Well, I remember when I grew up in high school in Bloomsburg, Pa., the kids all called me the beatnik, because hippies hadn't quite happened yet, and I was so different. My whole life was painting and drawing. I hadn't started playing the guitar yet, but I was really an artist, and I had different ideas about things; I had different feelings about things, and at the time, that was very uncomfortable. I thought maybe there was something wrong with me, and later I realized that what I thought was wrong with me was the thing that was most right about me.
Tell me about the Let 'em Run Foundation you've established in Nevada.
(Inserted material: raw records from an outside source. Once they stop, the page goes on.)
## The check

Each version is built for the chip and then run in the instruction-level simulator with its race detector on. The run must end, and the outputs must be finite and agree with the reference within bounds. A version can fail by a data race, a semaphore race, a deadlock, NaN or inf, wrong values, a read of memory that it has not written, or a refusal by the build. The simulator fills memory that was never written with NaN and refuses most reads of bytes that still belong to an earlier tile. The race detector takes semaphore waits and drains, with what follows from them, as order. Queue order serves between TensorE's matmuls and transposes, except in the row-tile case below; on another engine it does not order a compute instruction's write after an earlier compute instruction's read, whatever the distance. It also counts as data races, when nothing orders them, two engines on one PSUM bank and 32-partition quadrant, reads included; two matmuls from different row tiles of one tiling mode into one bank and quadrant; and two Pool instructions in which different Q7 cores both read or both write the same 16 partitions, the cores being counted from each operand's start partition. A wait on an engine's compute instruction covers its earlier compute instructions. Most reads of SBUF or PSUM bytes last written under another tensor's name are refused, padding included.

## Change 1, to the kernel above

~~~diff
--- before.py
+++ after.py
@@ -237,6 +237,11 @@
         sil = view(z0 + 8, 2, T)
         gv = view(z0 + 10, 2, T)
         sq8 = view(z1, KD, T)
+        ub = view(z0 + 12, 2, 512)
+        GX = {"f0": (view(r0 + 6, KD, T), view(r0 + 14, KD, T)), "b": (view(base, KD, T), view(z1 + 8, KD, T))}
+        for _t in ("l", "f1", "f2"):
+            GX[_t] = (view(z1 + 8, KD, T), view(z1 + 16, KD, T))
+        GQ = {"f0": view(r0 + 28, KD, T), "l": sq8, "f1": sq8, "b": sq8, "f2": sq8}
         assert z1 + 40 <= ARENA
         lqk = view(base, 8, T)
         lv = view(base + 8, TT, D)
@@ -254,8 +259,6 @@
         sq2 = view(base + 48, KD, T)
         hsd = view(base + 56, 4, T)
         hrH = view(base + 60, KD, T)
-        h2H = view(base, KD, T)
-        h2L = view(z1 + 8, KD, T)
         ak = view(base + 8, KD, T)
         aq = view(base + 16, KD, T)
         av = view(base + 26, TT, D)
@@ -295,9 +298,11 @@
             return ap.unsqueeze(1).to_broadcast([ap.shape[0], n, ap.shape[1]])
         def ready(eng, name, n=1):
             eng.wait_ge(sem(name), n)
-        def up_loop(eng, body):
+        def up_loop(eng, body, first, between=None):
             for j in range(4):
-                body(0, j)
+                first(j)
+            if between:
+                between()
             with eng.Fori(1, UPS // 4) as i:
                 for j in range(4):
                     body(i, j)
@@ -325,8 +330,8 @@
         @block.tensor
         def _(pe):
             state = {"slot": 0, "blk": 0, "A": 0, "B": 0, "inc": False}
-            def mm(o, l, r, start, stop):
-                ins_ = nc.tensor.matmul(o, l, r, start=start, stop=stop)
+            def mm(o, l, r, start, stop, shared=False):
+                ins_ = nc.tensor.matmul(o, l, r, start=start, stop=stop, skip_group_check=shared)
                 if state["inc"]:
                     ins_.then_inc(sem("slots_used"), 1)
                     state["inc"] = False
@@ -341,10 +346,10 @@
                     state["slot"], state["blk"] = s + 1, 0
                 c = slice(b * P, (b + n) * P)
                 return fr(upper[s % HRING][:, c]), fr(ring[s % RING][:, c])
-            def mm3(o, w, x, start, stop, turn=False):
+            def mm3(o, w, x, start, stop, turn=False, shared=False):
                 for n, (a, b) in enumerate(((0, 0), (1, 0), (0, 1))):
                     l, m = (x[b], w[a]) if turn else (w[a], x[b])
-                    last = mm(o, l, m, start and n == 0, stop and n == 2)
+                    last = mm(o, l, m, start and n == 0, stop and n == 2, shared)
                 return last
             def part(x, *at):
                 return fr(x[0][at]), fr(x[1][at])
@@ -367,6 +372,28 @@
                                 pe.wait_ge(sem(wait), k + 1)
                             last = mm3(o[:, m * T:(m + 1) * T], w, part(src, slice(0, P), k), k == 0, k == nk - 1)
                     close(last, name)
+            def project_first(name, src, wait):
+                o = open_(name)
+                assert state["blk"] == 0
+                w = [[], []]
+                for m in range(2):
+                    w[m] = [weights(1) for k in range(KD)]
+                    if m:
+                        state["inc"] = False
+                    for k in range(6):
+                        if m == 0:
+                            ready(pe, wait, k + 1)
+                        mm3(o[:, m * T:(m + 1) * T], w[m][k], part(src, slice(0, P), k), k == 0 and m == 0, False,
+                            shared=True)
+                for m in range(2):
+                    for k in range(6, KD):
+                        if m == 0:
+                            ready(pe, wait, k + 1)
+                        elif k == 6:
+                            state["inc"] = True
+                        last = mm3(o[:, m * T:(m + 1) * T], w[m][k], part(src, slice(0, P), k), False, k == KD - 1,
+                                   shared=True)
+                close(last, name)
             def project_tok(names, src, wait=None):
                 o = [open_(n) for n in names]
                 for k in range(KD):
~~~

I live in an area where the largest contiguous herd of wild horses in the United States lives. It's why I moved here to the mountains. As soon as I moved up here, I realized the wild horses were in a great deal of trouble, because civilization is encroaching upon them in leaps and bounds. They can no longer migrate in their normal patterns, and a lot of them are being hit on the roads, where they're a danger to themselves and to the motorists. I live not far from the road that comes up from Reno to Virginia City, and at that corner, I saw about six wild horses hit and killed there. What happens is that when the horse is hit, it's usually not killed. It usually lies there and thrashes in agony for hours and hours before the deputies can come out and kill it. They become so incensed with pain and so full of adrenaline that it often takes six or seven bullets to kill them. I've seen these grown men get down on their knees and cry after they've had to kill them. I just watched that for long enough, and I finally called my friend Carolyn Cartinelli and said, "You know what? I can no longer sit by and watch this happen." So we formed the Let 'em Run Foundation (www.letemrun.com), and the goal of that is to create a huge, 100,000-acre sanctuary for this herd of horses, to manage the herd, so that it doesn't overpopulate the area, where they'll starve to death.
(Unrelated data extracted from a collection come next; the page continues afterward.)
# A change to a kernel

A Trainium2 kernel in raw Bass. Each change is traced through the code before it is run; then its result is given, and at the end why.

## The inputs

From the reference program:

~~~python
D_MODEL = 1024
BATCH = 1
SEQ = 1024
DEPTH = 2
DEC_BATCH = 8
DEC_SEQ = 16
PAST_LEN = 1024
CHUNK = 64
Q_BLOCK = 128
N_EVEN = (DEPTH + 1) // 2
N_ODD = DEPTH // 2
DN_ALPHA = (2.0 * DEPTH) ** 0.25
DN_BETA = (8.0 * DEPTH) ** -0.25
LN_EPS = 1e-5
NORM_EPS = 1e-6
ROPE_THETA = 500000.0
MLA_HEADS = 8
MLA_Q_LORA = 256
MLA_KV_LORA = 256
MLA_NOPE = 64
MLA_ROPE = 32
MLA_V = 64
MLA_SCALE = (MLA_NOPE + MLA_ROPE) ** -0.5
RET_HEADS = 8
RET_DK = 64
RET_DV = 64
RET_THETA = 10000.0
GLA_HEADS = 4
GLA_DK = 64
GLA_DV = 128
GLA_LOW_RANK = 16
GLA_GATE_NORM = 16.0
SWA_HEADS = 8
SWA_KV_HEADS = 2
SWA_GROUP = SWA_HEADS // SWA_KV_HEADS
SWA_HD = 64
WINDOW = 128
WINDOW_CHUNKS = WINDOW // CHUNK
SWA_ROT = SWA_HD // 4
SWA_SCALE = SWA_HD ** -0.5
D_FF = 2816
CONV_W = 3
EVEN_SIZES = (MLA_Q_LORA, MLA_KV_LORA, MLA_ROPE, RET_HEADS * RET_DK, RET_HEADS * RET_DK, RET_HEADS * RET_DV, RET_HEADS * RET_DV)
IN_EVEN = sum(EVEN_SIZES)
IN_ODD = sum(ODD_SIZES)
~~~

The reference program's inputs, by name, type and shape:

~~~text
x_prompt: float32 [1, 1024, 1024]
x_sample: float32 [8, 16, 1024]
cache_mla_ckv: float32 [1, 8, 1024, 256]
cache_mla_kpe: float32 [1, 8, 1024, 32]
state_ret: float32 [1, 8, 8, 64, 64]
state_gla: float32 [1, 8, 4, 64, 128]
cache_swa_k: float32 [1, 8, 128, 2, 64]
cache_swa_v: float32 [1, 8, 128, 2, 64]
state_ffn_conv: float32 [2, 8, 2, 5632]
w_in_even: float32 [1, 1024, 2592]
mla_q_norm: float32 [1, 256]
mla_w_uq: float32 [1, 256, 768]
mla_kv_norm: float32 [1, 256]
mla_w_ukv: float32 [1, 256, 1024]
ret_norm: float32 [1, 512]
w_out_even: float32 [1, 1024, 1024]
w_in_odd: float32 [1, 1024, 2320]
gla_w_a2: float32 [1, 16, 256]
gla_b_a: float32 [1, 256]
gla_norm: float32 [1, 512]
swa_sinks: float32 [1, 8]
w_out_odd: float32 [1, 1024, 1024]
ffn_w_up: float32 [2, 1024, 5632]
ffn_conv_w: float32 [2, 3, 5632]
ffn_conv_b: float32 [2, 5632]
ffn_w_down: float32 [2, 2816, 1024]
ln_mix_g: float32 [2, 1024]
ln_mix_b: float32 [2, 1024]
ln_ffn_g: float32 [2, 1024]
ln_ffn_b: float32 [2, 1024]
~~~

Your sense of caring definitely comes across in your songs.
I think if you ask any little kid when they're about 4 to 7 years old, "What do you want to do when you grow up?" they say they want to help people. Because we're tribal creatures, I think there is a will to help one another. Everybody has challenges. It's what makes us who we are, and if we don't have 'em, we're not much of anything. The message of my songs has always been, "Yes, you're having hard times. I've had hard times, too. I've managed to get through 'em. This is how. If I can give you a leg up with this song, that's what I want to do." That's what's important to me. Fame isn't really important to me. I need to make a living, but money isn't really my motivation. My motivation is, "Been there, done that, got the long-sleeved hooded nightgown and will share it with you if you're cold." That's why I do music.